--- START ---

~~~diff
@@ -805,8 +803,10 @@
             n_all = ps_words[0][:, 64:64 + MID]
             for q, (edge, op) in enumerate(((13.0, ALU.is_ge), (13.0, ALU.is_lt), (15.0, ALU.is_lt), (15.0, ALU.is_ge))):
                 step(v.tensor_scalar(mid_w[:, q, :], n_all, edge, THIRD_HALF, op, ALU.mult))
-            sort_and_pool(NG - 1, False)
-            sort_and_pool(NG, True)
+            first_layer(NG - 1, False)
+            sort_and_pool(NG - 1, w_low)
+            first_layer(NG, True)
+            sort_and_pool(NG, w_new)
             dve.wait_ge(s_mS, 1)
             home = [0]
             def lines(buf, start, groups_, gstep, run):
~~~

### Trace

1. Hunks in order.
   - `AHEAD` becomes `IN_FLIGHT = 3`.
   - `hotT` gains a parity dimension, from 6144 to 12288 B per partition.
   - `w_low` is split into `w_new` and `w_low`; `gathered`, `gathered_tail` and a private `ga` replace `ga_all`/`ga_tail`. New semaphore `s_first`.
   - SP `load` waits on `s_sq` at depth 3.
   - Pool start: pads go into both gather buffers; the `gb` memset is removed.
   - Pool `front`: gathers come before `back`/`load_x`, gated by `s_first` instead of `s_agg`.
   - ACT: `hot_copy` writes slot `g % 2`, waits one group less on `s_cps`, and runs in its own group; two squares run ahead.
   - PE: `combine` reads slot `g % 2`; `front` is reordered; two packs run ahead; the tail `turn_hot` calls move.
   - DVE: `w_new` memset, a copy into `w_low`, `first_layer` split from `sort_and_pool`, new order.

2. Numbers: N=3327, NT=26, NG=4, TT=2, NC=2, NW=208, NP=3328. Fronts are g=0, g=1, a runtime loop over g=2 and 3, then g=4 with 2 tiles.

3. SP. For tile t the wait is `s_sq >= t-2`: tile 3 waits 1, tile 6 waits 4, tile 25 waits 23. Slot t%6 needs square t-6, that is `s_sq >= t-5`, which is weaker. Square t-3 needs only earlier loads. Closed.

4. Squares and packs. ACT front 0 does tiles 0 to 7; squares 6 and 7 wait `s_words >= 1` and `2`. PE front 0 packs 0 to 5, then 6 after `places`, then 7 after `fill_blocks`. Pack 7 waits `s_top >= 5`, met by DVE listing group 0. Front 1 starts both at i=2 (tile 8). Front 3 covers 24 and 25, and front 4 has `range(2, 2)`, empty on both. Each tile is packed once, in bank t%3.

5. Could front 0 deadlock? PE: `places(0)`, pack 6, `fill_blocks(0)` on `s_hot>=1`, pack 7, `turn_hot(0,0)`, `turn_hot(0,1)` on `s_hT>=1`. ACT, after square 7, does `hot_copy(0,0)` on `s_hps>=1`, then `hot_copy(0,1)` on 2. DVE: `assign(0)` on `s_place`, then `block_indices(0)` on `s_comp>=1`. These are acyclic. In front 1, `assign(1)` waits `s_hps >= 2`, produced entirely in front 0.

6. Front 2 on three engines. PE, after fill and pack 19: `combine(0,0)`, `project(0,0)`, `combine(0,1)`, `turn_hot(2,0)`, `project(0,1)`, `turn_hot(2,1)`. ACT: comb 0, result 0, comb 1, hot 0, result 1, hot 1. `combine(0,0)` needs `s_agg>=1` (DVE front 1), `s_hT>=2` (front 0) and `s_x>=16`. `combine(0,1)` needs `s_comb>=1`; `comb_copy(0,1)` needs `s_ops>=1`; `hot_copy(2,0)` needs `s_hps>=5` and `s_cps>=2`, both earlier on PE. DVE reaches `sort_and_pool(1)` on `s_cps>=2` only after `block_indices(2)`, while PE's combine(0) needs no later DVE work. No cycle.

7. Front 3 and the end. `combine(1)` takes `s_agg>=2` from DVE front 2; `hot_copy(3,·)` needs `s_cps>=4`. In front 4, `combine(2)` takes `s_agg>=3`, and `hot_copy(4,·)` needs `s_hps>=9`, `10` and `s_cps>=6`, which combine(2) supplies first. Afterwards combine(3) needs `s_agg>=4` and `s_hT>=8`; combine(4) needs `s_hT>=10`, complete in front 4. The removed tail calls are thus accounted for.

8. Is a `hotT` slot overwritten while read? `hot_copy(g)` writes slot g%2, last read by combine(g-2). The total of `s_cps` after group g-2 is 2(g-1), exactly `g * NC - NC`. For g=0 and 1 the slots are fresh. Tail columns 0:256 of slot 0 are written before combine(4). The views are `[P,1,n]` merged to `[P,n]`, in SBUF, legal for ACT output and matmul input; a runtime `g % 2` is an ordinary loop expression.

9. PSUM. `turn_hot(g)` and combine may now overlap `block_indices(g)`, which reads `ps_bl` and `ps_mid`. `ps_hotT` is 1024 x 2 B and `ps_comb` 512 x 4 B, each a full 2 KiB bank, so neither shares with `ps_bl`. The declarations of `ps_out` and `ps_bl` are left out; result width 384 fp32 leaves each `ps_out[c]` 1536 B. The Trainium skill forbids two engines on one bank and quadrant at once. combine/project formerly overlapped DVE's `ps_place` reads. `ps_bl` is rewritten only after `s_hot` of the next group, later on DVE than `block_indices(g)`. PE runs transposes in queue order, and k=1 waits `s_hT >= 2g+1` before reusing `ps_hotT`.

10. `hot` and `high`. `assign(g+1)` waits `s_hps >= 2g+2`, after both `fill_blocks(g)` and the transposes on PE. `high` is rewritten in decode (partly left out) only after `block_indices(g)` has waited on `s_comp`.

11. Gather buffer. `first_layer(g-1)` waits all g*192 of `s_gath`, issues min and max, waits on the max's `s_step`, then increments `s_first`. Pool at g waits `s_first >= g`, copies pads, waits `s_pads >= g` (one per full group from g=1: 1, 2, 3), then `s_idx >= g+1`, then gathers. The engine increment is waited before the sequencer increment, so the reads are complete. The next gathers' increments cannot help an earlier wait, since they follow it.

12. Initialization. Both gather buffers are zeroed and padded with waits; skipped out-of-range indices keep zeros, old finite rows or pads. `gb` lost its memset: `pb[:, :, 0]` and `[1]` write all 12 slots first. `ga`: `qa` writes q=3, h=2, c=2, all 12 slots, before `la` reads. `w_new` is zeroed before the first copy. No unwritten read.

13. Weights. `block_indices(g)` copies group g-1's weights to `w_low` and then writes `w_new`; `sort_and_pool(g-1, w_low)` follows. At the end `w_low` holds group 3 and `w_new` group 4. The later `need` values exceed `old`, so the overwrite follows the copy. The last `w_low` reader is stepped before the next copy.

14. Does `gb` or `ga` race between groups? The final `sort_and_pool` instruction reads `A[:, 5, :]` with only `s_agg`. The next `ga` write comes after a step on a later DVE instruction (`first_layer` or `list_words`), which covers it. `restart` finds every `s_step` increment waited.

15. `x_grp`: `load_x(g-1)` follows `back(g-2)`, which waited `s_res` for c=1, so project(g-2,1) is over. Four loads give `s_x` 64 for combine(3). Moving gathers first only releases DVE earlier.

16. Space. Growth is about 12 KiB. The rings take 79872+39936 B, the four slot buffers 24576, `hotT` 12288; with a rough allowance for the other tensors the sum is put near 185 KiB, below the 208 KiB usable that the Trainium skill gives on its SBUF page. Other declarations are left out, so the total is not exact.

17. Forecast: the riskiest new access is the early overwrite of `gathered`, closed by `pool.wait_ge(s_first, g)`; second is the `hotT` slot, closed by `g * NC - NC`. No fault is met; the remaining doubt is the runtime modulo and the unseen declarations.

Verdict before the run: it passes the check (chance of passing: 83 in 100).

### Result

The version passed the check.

--- END ---
--- START ---

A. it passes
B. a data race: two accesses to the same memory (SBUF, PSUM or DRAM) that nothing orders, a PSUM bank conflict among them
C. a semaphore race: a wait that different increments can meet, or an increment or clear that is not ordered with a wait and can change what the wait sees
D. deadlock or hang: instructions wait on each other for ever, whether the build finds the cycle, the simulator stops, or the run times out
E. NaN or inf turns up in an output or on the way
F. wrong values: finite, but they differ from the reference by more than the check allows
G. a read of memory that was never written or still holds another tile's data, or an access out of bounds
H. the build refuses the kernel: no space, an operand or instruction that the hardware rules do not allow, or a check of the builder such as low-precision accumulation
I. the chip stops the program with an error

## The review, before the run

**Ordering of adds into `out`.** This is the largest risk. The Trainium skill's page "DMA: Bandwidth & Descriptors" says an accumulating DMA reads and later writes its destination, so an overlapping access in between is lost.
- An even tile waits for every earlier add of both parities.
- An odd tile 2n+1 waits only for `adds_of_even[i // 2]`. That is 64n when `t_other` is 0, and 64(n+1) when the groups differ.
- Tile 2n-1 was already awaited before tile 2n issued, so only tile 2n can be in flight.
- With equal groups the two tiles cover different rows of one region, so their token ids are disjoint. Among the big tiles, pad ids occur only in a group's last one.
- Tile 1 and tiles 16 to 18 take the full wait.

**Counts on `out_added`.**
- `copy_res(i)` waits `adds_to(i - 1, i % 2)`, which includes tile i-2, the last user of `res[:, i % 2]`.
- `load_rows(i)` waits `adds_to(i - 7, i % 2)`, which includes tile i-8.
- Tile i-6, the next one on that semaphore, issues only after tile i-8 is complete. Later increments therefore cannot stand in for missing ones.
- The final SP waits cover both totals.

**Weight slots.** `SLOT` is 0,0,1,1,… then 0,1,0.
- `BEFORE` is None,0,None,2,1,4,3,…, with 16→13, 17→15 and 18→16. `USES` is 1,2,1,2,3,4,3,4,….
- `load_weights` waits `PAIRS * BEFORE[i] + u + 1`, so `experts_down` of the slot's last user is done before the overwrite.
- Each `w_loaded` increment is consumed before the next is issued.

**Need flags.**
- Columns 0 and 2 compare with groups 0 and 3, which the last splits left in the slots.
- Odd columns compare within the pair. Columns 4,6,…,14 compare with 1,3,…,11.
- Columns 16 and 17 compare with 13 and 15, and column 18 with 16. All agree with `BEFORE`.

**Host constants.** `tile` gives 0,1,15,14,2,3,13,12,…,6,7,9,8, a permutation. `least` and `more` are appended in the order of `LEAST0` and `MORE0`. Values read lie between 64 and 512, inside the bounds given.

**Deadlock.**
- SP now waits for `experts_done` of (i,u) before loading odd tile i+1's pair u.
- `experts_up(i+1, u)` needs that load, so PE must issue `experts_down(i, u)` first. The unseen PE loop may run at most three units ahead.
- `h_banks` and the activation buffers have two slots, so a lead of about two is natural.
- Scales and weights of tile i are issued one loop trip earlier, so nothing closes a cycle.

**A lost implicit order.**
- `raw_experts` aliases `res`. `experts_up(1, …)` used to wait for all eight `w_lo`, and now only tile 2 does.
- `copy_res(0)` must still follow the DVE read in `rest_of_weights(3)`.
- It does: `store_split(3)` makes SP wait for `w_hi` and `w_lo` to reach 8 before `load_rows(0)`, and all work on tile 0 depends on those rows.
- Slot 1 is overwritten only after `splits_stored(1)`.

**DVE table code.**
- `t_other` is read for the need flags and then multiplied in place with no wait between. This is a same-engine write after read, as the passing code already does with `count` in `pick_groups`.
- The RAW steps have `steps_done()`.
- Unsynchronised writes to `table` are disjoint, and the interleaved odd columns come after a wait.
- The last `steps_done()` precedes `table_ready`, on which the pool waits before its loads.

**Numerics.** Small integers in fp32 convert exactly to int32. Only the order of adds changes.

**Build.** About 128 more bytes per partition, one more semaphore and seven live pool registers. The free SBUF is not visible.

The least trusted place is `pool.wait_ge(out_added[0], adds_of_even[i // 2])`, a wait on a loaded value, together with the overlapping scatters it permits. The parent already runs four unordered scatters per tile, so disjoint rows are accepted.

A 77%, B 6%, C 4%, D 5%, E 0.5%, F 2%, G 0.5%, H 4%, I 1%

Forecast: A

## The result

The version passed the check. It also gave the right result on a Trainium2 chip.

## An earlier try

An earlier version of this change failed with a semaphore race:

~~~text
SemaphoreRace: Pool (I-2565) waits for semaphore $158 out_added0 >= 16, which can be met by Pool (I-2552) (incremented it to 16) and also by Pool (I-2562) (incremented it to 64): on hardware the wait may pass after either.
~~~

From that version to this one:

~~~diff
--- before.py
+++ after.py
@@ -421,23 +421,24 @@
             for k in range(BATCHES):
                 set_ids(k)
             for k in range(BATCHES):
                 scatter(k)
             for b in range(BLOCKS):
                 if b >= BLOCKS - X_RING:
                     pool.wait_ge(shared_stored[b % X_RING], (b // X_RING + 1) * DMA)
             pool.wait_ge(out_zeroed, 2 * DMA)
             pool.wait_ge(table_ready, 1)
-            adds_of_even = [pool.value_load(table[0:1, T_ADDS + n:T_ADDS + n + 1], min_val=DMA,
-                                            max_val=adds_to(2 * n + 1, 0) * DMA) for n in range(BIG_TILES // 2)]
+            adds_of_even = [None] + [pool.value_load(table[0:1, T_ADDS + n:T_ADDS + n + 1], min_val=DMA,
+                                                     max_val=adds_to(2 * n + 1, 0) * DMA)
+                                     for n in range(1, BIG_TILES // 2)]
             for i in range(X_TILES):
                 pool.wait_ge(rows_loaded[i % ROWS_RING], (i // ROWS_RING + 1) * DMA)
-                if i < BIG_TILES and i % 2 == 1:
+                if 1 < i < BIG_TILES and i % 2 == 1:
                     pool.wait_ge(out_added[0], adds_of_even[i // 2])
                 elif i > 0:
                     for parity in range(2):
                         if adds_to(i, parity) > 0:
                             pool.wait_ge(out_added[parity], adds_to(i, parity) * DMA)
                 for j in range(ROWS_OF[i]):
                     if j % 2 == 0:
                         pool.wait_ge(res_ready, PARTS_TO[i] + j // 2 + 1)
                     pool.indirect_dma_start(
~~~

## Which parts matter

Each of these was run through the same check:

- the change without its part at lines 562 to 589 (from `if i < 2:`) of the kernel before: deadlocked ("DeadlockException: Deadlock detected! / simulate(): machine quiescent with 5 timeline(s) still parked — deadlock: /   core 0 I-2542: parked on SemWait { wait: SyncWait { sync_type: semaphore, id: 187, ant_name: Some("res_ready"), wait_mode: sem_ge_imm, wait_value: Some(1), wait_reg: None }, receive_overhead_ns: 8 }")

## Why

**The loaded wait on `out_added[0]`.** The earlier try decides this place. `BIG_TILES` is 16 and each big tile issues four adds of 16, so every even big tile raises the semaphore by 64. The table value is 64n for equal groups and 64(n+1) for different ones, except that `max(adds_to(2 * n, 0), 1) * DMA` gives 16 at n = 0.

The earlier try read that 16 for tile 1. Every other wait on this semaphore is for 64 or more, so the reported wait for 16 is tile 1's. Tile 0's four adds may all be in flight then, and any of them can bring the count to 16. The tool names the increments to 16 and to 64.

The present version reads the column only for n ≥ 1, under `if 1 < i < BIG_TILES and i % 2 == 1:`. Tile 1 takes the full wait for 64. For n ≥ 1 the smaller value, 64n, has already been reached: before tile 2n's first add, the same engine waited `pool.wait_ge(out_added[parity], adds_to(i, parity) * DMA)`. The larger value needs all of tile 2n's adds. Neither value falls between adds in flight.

--- END ---

With the line that has "6. Front 2 on" as the first and the line that has "7. Front 3 and" as the last, repeat exactly that run of lines above and no more.

• Problem solution:
6. Front 2 on three engines. PE, after fill and pack 19: `combine(0,0)`, `project(0,0)`, `combine(0,1)`, `turn_hot(2,0)`, `project(0,1)`, `turn_hot(2,1)`. ACT: comb 0, result 0, comb 1, hot 0, result 1, hot 1. `combine(0,0)` needs `s_agg>=1` (DVE front 1), `s_hT>=2` (front 0) and `s_x>=16`. `combine(0,1)` needs `s_comb>=1`; `comb_copy(0,1)` needs `s_ops>=1`; `hot_copy(2,0)` needs `s_hps>=5` and `s_cps>=2`, both earlier on PE. DVE reaches `sort_and_pool(1)` on `s_cps>=2` only after `block_indices(2)`, while PE's combine(0) needs no later DVE work. No cycle.

7. Front 3 and the end. `combine(1)` takes `s_agg>=2` from DVE front 2; `hot_copy(3,·)` needs `s_cps>=4`. In front 4, `combine(2)` takes `s_agg>=3`, and `hot_copy(4,·)` needs `s_hps>=9`, `10` and `s_cps>=6`, which combine(2) supplies first. Afterwards combine(3) needs `s_agg>=4` and `s_hT>=8`; combine(4) needs `s_hT>=10`, complete in front 4. The removed tail calls are thus accounted for.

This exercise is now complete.